Monday, February 18, 2013

The Easiest Side-dish

The Chilly Paneer recipe perhaps belongs to the past along with the roadside oily chowmein and slightly metallic tasting manchurian. But on days when you want something quick and tasty to impress without using up a huge chunk of your cooking time this is the dish to make. A little bit of chopping and dashes of sauces and you are good to go. The most important thing in this recipe is getting the balance of the soy sauce and vinegar right.
It was said that when Chinese immigrants landed in Kolkata they adapted their recipes so that their clientele could find the dishes palatable. And thus the Indo-chinese cuisine was born and still goes on in the street-carts and roadside dhabas. This cuisine for me in no way resembles the authentic chinese food, however it is tasty and hits your spice spots very nicely.
The only work you need to do is to chop the base needed for building the chilly sauce.
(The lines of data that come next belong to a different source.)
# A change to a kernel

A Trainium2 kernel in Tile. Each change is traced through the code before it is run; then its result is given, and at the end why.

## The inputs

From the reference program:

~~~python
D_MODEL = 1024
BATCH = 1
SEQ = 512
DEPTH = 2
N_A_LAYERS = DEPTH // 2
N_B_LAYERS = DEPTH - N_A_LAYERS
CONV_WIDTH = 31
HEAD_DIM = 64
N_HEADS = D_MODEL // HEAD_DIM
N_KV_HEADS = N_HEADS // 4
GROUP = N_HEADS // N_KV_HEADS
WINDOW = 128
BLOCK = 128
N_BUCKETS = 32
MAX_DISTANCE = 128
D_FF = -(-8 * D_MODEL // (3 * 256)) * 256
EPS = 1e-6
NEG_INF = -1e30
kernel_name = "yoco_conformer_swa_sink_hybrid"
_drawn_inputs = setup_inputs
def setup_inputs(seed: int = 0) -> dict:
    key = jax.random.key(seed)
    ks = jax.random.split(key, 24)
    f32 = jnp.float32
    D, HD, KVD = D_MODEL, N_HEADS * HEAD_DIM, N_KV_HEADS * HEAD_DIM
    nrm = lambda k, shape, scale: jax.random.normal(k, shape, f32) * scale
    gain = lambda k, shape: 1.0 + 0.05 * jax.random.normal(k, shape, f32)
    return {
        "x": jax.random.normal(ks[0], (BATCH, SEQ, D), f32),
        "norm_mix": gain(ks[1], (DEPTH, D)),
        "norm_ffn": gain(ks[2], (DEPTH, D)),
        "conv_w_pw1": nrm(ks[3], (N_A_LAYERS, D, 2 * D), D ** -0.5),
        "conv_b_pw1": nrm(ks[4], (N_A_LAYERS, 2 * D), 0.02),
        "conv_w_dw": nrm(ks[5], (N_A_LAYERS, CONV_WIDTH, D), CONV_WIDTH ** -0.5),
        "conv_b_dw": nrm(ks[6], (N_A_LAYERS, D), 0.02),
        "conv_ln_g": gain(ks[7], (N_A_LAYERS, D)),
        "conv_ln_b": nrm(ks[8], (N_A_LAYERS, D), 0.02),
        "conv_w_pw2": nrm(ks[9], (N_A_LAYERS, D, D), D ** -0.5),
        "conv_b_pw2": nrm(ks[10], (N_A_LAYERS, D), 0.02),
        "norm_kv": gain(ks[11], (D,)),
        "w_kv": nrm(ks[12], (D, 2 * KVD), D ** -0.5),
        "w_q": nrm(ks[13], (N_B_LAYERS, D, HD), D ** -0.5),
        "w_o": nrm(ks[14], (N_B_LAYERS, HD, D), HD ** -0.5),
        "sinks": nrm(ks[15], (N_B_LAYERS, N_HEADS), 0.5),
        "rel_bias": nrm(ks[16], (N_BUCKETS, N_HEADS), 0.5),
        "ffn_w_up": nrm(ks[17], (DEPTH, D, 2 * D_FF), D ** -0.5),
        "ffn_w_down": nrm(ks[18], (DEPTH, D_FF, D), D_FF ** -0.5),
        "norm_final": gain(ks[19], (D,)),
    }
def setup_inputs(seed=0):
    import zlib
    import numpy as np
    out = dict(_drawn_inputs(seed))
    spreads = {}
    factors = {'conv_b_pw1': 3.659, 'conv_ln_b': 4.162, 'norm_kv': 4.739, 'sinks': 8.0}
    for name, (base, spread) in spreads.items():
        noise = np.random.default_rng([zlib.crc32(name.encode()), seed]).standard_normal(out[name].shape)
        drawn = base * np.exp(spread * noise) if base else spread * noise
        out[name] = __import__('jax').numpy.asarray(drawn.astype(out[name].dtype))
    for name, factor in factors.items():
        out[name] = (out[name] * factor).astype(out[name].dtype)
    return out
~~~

Then you throw stuff together, taste and hey presto - the Chilly Paneer is ready. 


Ingredients:
5 spring onions chopped
1 tsp of minced ginger
1tsp of minced garlic
1 small capsicum chopped
1tbsp soy sauce
1tbsp vinegar
1tbsp Red chilli sauce
salt as required
pepper as required
paneer cut into chunks.*
oil for cooking

Method:
Heat 2tbsp of oil. Add the ginger and garlic. Saute for a minute till they release their aromas.
Add the spring onions and capsicum and cook for 2 minutes till they soften.
Add the soy, vinegar and red chili sauce. This is the tricky part. Taste and adjust the balance till you get all the flavors balanced together. Sprinkle salt and pepper. 
Add the paneer and fold in. Simmer for 2 minutes.
Serve as a side dish with fried rice or steamed rice and curry. Either way you have a tasty dish at your fingertips. Enjoy!
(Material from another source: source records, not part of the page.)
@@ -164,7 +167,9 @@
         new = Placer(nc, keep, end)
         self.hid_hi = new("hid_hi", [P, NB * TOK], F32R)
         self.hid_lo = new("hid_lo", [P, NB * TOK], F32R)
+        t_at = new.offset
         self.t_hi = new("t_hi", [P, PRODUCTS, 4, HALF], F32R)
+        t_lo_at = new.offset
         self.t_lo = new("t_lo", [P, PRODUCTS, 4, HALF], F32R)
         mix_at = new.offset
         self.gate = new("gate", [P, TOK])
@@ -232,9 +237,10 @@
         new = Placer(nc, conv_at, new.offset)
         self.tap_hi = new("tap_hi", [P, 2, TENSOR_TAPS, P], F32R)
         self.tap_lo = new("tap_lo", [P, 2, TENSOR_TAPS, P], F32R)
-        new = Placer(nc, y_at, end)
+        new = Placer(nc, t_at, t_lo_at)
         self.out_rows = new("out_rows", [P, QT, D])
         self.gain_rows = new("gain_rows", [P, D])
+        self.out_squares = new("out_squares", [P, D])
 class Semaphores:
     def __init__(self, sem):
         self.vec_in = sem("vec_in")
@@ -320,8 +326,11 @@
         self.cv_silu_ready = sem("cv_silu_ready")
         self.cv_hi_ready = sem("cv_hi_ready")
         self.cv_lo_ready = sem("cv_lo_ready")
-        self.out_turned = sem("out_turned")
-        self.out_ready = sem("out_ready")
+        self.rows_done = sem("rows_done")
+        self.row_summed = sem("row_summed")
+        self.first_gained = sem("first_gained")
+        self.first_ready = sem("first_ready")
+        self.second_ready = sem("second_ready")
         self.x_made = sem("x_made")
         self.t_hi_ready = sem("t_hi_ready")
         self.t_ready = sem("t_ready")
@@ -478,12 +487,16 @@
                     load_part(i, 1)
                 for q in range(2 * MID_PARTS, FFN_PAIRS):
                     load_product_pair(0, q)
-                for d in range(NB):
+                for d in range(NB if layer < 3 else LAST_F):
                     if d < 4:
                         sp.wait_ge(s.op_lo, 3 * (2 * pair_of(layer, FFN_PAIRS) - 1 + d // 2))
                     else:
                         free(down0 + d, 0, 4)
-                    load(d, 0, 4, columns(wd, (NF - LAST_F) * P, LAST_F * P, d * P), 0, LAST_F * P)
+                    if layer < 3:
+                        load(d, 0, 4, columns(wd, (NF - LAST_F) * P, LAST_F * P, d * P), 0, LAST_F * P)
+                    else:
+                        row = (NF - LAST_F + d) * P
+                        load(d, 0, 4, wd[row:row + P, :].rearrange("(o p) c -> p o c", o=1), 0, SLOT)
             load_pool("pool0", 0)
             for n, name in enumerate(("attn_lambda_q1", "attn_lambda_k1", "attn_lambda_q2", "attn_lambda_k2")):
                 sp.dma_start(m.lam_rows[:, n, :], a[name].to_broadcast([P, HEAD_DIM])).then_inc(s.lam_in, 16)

*The recipe here has used the Milky Mist paneer which for me is the best paneer you can find in the supermarket next to the fresh one.

Monday, February 4, 2013

Loveofmylife: Spot#5

Homemade French Fries

And the time to cook....

Kadhai paneer was actually discovered by my father who saw it one day on Sanjeev Kapoor's Khana Khazana. Since its conception Khana khazana has brought indian and world recipes to Indian viewers in simple and easy ways and as a result for two months after that  initial viewing; on every family gathering this was the vegetarian main-course for dinner. After that since half the family loves paneer, it became standard fare for a Sunday lunch or a late Friday night dinner. And moi, a week after coming from home longed for the deliciousness that was fed to her while she spent her time watching Grey's anatomy and Dolce vita. So, standing at the frozen section aisle of the grocery section it was an easy choice to throw a slab of paneer into the cart.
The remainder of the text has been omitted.